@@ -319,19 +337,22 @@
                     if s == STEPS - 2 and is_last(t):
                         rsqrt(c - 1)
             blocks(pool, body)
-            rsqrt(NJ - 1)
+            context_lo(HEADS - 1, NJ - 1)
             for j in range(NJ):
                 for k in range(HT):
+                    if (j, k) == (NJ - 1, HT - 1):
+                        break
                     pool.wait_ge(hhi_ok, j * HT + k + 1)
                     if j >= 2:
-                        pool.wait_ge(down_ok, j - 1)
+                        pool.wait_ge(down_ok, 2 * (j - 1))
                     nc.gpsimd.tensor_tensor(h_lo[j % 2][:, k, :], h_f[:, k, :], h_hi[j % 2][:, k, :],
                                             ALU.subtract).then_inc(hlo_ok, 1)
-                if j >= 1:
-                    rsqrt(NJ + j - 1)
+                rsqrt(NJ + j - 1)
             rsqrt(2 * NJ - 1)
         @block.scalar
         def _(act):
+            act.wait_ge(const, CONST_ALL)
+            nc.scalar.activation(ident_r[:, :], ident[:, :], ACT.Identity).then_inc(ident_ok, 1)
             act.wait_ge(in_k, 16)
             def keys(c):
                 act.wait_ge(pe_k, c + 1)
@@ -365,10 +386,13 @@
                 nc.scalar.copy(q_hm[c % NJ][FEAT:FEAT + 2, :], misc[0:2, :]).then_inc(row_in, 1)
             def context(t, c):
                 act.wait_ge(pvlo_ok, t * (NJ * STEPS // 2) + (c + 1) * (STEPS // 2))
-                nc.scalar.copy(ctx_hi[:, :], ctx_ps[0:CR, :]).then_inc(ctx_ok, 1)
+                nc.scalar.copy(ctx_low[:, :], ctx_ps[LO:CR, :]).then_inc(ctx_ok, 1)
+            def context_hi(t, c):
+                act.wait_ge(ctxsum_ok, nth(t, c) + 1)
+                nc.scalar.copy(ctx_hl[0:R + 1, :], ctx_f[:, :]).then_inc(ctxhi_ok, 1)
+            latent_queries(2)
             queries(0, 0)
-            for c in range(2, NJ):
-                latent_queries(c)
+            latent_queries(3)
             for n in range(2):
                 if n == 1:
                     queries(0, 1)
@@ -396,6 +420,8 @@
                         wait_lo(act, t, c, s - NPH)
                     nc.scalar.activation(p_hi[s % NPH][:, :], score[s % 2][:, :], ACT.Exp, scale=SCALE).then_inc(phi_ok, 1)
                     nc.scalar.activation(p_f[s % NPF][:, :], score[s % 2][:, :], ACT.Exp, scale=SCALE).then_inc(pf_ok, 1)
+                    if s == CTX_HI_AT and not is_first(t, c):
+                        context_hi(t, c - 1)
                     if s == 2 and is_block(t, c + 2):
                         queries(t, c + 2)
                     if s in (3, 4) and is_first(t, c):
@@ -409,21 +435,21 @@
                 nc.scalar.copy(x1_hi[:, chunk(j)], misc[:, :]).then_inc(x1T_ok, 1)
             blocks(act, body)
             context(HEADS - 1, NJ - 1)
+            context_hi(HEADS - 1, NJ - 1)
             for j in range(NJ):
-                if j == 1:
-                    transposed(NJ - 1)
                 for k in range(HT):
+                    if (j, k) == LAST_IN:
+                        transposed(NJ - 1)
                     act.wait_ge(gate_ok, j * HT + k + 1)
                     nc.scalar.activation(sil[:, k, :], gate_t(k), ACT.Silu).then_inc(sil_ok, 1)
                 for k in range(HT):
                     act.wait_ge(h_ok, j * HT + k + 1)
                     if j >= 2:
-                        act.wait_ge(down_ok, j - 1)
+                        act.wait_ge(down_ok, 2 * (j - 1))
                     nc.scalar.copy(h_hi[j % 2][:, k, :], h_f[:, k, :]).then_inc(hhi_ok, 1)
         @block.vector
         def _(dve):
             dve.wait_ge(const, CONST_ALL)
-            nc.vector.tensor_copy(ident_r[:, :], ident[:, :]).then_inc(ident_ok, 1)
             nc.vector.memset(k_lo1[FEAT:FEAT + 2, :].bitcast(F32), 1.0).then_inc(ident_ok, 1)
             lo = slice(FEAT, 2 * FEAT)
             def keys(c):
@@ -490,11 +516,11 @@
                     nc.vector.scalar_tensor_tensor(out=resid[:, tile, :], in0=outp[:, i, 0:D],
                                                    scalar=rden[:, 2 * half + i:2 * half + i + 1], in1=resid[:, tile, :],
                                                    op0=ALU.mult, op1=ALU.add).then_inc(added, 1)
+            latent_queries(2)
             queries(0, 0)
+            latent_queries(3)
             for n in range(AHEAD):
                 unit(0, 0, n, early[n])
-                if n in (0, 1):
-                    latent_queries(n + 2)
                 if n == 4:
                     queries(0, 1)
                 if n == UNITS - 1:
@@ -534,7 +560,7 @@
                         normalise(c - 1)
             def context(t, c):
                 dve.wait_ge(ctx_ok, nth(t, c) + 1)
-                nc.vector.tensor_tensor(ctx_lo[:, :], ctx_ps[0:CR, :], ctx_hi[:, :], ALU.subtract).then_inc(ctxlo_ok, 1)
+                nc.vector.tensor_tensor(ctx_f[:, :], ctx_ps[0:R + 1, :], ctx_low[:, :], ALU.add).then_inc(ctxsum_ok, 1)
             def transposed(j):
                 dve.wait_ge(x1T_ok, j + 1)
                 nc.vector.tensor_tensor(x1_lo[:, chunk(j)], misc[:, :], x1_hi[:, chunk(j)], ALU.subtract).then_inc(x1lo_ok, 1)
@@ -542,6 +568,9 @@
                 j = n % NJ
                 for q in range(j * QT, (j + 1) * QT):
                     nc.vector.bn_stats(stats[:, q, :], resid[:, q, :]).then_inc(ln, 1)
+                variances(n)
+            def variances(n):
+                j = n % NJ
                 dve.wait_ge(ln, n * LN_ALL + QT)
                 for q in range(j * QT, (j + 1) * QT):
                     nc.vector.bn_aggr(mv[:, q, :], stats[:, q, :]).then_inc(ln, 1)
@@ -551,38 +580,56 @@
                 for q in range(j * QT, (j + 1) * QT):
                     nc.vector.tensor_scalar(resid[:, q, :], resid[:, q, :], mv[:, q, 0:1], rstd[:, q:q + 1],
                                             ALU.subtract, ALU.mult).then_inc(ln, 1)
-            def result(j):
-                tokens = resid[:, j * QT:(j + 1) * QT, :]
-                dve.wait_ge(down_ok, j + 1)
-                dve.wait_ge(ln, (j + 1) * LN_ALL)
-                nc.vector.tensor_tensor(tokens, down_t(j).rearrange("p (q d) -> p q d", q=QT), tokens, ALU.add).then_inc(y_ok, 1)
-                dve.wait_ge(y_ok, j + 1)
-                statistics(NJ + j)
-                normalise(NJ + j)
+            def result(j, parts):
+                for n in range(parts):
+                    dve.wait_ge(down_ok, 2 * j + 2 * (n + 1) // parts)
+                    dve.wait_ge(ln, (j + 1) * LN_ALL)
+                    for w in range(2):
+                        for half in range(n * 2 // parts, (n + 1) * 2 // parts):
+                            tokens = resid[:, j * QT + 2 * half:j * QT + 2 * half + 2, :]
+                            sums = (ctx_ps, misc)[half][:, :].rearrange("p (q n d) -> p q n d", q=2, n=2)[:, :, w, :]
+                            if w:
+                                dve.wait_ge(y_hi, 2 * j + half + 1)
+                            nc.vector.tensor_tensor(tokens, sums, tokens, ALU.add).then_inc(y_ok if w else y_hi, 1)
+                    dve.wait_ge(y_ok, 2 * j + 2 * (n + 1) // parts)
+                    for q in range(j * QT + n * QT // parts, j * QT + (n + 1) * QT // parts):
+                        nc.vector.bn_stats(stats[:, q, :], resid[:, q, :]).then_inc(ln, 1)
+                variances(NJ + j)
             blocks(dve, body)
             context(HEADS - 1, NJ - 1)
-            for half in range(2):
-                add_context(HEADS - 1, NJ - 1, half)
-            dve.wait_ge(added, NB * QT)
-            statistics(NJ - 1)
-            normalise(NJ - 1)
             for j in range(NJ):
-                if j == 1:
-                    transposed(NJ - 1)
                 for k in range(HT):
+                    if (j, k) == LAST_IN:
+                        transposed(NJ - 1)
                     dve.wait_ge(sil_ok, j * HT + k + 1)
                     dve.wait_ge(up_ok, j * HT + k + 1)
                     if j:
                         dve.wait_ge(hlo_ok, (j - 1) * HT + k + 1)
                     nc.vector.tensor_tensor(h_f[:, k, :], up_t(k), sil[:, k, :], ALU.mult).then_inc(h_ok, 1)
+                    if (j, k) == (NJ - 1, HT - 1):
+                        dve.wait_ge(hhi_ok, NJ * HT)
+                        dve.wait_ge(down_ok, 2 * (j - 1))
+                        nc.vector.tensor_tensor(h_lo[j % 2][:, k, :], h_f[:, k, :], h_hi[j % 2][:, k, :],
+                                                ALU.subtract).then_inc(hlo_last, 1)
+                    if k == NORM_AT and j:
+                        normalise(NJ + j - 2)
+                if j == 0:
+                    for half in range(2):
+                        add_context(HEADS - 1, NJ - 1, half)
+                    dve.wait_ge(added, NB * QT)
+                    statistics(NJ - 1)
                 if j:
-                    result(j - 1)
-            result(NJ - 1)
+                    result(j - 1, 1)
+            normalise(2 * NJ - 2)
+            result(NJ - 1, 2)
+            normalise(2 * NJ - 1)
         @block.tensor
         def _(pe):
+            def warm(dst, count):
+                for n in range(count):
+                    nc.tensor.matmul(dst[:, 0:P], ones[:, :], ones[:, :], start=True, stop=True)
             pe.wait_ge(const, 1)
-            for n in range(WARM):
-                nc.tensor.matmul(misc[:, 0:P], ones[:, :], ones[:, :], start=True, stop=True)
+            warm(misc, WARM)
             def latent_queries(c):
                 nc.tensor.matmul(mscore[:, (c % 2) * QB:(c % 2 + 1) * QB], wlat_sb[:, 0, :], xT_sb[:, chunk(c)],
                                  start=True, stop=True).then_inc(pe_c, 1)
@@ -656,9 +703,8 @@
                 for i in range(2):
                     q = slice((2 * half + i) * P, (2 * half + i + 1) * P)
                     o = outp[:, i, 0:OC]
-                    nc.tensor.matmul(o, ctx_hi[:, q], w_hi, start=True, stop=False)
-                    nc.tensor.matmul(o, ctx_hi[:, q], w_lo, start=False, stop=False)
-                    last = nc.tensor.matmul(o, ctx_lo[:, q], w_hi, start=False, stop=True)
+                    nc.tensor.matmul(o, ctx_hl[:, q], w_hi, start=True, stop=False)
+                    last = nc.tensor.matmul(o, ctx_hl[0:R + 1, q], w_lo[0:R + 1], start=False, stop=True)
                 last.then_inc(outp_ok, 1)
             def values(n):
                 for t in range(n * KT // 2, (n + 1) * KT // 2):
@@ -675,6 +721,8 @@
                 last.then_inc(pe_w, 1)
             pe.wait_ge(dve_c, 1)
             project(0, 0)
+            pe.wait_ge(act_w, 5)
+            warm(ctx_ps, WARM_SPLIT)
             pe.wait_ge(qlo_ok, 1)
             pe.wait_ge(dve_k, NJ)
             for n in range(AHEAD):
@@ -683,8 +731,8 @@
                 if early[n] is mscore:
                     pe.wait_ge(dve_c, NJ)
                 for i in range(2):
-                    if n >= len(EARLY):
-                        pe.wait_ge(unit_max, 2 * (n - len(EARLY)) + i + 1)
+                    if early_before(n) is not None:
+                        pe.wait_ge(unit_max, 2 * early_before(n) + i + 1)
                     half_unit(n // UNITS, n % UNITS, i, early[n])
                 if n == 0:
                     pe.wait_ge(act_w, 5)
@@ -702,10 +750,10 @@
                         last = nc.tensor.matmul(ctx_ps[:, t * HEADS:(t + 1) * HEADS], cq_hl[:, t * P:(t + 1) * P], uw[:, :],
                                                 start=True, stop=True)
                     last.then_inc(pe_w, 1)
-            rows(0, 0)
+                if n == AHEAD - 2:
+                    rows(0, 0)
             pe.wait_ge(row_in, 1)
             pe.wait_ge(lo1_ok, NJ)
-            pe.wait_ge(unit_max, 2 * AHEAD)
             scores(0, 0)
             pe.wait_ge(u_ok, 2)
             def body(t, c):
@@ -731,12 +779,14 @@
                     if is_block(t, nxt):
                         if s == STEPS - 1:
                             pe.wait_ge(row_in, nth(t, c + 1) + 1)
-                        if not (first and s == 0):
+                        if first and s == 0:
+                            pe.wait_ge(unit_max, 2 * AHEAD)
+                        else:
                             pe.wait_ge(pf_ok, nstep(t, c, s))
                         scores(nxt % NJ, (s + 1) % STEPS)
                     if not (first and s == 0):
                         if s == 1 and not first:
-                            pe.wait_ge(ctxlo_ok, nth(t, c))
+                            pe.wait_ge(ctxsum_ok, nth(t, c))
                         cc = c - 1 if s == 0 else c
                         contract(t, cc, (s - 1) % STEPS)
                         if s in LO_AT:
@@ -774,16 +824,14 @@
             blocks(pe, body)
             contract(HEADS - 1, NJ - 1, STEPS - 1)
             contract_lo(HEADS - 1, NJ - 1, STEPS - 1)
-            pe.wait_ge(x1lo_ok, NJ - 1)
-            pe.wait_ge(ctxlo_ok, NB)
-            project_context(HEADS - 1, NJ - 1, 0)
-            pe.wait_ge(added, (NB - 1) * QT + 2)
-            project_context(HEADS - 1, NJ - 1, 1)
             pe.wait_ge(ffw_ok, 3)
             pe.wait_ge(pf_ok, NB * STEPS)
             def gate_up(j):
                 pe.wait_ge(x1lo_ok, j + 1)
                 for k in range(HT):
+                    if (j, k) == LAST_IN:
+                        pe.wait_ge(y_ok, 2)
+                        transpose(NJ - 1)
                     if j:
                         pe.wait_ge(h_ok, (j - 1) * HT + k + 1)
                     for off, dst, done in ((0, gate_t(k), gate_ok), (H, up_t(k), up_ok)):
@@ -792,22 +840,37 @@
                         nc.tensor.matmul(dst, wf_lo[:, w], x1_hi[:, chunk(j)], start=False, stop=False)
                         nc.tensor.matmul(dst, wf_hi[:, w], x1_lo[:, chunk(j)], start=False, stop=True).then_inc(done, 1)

####

* _WORK REQUIRED_
The response must consist of the lines above, from the first one through the line containing "pool.wait_ge(down_ok, 2 * (j - 1))", reproduced exactly.

* _EXERCISE RESPONSE_
@@ -319,19 +337,22 @@
                     if s == STEPS - 2 and is_last(t):
                         rsqrt(c - 1)
             blocks(pool, body)
-            rsqrt(NJ - 1)
+            context_lo(HEADS - 1, NJ - 1)
             for j in range(NJ):
                 for k in range(HT):
+                    if (j, k) == (NJ - 1, HT - 1):
+                        break
                     pool.wait_ge(hhi_ok, j * HT + k + 1)
                     if j >= 2:
-                        pool.wait_ge(down_ok, j - 1)
+                        pool.wait_ge(down_ok, 2 * (j - 1))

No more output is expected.